**WHAT THE TASK ASKS:** Copy the lines exactly as they appear, starting with the first line of the records and ending with the line that contains "return jax.nn.sigmoid(x)".
[[ SOURCE MATERIAL open ]]
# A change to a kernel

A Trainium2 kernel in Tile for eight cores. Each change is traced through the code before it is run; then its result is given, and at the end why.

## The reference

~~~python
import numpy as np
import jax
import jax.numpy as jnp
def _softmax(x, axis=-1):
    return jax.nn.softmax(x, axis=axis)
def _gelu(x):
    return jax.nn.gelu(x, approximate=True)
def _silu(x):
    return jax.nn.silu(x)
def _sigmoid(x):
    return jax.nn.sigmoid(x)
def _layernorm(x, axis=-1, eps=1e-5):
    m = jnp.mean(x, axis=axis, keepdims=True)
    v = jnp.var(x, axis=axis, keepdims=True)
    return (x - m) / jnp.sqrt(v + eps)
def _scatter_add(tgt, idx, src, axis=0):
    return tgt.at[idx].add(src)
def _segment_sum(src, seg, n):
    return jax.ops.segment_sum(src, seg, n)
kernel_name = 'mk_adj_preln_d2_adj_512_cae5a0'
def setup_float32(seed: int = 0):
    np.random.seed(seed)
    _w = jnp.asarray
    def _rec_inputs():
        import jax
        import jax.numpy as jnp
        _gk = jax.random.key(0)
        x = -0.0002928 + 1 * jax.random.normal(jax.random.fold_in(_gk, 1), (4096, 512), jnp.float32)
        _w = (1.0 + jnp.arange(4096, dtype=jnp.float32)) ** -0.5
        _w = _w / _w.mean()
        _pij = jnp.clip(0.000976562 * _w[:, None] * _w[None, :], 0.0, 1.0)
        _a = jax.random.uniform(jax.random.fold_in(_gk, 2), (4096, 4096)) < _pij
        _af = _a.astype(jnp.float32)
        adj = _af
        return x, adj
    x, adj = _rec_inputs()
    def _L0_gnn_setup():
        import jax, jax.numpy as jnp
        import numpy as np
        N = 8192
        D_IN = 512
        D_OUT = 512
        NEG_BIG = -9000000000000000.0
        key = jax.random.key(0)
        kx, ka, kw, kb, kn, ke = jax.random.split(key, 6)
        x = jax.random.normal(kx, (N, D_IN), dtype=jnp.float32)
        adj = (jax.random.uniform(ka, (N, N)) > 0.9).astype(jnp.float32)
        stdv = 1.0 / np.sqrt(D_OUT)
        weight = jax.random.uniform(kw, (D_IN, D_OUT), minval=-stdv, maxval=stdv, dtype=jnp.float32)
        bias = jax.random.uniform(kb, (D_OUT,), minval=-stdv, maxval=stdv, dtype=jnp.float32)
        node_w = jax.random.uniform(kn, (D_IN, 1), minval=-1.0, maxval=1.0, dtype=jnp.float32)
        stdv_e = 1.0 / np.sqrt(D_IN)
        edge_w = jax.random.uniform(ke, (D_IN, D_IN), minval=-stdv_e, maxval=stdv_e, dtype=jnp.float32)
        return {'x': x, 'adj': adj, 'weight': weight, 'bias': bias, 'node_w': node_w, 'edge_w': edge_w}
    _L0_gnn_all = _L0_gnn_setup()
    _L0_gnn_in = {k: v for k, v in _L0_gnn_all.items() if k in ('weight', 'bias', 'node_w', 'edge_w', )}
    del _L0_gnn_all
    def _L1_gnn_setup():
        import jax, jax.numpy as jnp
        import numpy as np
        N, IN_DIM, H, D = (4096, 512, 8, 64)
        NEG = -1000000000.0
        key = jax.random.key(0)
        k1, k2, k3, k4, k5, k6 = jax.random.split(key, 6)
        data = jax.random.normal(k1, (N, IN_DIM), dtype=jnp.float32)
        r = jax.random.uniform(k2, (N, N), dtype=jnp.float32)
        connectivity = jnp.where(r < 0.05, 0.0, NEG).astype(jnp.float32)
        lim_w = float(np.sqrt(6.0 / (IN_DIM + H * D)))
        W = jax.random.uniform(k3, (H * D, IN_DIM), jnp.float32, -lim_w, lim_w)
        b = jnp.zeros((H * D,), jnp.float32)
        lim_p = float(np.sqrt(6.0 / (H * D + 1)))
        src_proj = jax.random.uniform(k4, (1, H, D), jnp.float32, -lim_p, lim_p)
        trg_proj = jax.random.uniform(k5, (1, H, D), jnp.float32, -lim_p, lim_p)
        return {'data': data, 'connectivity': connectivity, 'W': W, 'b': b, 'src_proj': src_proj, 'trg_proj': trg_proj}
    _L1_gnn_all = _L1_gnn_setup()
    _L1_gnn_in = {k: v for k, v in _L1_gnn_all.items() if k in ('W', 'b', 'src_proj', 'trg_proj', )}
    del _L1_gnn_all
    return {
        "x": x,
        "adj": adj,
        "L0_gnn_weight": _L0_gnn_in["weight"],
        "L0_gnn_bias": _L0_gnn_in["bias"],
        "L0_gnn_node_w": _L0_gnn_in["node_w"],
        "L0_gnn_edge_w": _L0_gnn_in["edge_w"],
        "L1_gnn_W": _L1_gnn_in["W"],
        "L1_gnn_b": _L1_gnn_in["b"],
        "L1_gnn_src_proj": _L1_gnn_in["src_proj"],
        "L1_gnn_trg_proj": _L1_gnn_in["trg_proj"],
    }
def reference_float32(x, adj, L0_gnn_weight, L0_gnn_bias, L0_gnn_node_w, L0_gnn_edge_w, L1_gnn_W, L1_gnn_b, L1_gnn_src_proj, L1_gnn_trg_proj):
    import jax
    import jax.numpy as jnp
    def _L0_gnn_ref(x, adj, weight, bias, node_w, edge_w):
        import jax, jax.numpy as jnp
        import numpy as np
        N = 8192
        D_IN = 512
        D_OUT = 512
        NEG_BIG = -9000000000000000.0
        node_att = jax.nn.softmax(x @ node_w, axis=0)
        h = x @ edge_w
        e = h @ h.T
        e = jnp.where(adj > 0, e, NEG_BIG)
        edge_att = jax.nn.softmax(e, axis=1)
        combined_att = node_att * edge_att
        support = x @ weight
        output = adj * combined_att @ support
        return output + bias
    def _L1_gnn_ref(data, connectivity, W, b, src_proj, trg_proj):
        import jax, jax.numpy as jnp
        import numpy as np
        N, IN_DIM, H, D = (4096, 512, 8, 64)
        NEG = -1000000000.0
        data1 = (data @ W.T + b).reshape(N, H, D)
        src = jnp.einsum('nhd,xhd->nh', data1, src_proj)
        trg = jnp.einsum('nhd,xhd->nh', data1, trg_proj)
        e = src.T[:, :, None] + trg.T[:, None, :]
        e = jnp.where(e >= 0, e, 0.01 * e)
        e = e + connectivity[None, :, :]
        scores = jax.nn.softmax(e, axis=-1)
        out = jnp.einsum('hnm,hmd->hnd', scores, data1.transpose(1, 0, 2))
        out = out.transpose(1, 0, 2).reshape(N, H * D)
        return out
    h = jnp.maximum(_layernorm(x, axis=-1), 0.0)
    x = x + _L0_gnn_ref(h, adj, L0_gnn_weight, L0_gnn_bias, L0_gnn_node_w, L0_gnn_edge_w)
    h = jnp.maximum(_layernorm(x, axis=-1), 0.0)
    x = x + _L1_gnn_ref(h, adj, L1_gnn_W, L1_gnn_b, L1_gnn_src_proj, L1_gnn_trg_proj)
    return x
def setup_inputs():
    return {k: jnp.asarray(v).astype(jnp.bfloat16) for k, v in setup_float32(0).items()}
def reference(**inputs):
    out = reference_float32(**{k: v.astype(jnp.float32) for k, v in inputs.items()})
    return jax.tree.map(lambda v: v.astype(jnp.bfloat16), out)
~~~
[[ SOURCE MATERIAL closed ]]
**FINISHED EXERCISE:**
# A change to a kernel

A Trainium2 kernel in Tile for eight cores. Each change is traced through the code before it is run; then its result is given, and at the end why.

## The reference

~~~python
import numpy as np
import jax
import jax.numpy as jnp
def _softmax(x, axis=-1):
    return jax.nn.softmax(x, axis=axis)
def _gelu(x):
    return jax.nn.gelu(x, approximate=True)
def _silu(x):
    return jax.nn.silu(x)
def _sigmoid(x):
    return jax.nn.sigmoid(x)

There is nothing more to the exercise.